The CloudStack will bring the device back online and attempt to start
all guests that were running at the time of the entry into maintenance
mode.
Secondary Storage
-----------------
This section gives concepts and technical details about CloudStack
secondary storage. For information about how to install and configure
secondary storage through the CloudStack UI, see the Advanced
Installation Guide.
`“About Secondary Storage” <http://docs.cloudstack.apache.org/en/latest/concepts.html#about-secondary-storage>`_
Working With Volumes
--------------------
A volume provides storage to a guest VM. The volume can provide for a
root disk or an additional data disk. CloudStack supports additional
volumes for guest VMs.
Volumes are created for a specific hypervisor type.
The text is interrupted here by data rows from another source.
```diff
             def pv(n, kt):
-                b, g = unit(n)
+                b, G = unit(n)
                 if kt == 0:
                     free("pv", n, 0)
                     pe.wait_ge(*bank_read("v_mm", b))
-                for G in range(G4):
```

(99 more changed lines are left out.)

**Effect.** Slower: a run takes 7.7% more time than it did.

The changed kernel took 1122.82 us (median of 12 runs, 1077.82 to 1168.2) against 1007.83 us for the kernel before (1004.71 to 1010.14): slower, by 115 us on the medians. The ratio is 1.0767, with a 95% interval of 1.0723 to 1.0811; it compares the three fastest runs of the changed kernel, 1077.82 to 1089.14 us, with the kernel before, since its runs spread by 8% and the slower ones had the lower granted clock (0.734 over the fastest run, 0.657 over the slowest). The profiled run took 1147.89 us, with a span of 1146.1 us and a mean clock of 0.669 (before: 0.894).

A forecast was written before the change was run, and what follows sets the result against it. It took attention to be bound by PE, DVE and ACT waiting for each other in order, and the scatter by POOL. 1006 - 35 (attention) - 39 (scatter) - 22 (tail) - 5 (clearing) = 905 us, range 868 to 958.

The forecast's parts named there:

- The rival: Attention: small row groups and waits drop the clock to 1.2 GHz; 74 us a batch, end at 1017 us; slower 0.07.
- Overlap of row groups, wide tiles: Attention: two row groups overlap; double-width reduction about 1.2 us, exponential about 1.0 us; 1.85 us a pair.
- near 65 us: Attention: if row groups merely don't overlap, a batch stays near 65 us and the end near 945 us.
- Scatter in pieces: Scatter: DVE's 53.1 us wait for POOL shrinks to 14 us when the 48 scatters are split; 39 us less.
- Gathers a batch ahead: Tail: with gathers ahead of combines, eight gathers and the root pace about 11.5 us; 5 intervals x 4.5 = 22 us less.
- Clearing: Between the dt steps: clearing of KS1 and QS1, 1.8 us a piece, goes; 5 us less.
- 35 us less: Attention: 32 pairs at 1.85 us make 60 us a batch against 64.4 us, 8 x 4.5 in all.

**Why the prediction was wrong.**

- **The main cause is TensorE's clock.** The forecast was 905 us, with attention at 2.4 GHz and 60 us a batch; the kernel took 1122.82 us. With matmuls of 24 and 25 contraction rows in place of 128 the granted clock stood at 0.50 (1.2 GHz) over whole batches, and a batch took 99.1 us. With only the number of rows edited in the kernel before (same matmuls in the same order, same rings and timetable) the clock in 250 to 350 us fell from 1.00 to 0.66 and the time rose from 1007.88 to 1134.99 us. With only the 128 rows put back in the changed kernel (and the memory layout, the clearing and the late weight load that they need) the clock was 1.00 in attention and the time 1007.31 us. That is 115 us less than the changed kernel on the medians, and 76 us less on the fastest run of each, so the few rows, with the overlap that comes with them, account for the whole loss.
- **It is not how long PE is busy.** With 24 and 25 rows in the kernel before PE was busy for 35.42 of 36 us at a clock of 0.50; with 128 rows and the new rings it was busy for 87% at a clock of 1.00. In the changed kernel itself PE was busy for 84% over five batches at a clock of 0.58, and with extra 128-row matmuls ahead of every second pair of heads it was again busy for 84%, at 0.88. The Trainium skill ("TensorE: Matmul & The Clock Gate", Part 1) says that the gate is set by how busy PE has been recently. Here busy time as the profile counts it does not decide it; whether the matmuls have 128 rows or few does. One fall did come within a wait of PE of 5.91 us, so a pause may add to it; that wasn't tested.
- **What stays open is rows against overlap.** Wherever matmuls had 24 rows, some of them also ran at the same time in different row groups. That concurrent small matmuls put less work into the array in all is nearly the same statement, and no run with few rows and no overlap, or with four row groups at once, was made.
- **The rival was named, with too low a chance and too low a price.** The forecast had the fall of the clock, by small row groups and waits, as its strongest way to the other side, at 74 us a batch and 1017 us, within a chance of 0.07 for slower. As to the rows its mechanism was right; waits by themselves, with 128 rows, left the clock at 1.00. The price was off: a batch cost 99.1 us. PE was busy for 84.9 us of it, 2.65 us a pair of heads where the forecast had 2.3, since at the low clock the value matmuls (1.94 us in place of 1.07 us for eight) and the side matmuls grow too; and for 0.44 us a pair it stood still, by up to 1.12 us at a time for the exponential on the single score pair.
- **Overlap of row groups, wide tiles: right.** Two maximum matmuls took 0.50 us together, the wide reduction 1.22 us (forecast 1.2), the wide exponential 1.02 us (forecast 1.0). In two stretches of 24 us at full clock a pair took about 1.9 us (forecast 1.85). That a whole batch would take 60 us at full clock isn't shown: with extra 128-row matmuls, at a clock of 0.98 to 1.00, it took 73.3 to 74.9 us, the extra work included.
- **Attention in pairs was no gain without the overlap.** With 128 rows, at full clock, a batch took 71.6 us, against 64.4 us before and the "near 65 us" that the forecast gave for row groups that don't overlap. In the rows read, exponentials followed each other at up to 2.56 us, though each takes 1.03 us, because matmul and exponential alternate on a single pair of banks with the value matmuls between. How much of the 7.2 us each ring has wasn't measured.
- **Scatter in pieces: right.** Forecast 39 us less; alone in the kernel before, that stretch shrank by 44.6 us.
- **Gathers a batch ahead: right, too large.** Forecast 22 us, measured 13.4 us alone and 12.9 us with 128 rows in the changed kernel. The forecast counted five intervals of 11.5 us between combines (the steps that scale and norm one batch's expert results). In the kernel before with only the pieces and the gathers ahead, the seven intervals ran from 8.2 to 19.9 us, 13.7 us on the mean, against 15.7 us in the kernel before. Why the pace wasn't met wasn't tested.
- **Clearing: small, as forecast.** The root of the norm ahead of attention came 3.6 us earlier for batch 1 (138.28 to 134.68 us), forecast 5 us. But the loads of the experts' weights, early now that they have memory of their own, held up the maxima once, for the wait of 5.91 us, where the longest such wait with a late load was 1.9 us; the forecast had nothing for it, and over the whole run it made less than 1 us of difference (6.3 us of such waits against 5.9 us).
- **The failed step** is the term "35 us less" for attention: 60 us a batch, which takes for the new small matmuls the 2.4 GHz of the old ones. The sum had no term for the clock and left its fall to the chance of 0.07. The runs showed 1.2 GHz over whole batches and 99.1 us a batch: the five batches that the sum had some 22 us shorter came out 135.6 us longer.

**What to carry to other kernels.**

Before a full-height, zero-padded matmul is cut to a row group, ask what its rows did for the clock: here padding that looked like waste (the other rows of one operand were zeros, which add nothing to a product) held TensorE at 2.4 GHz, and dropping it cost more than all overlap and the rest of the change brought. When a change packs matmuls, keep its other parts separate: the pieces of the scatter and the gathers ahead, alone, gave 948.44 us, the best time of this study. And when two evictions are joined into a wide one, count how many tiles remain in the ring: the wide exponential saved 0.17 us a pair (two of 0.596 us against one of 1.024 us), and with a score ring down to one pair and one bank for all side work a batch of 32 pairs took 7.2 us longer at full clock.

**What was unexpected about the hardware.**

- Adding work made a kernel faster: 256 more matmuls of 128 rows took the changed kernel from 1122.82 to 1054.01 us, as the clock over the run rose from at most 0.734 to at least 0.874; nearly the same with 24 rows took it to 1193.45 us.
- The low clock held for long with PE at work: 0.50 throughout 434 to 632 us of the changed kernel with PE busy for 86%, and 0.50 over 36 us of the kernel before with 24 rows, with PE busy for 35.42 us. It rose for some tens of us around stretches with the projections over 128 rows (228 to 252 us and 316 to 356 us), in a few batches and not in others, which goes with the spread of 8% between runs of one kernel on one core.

A volume that has
been attached to guest using one hypervisor type (e.g, XenServer) may
not be attached to a guest that is using another hypervisor type, for
example:vSphere, KVM. This is because the different hypervisors use
different disk image formats.
CloudStack defines a volume as a unit of storage available to a guest
VM. Volumes are either root disks or data disks. The root disk has "/"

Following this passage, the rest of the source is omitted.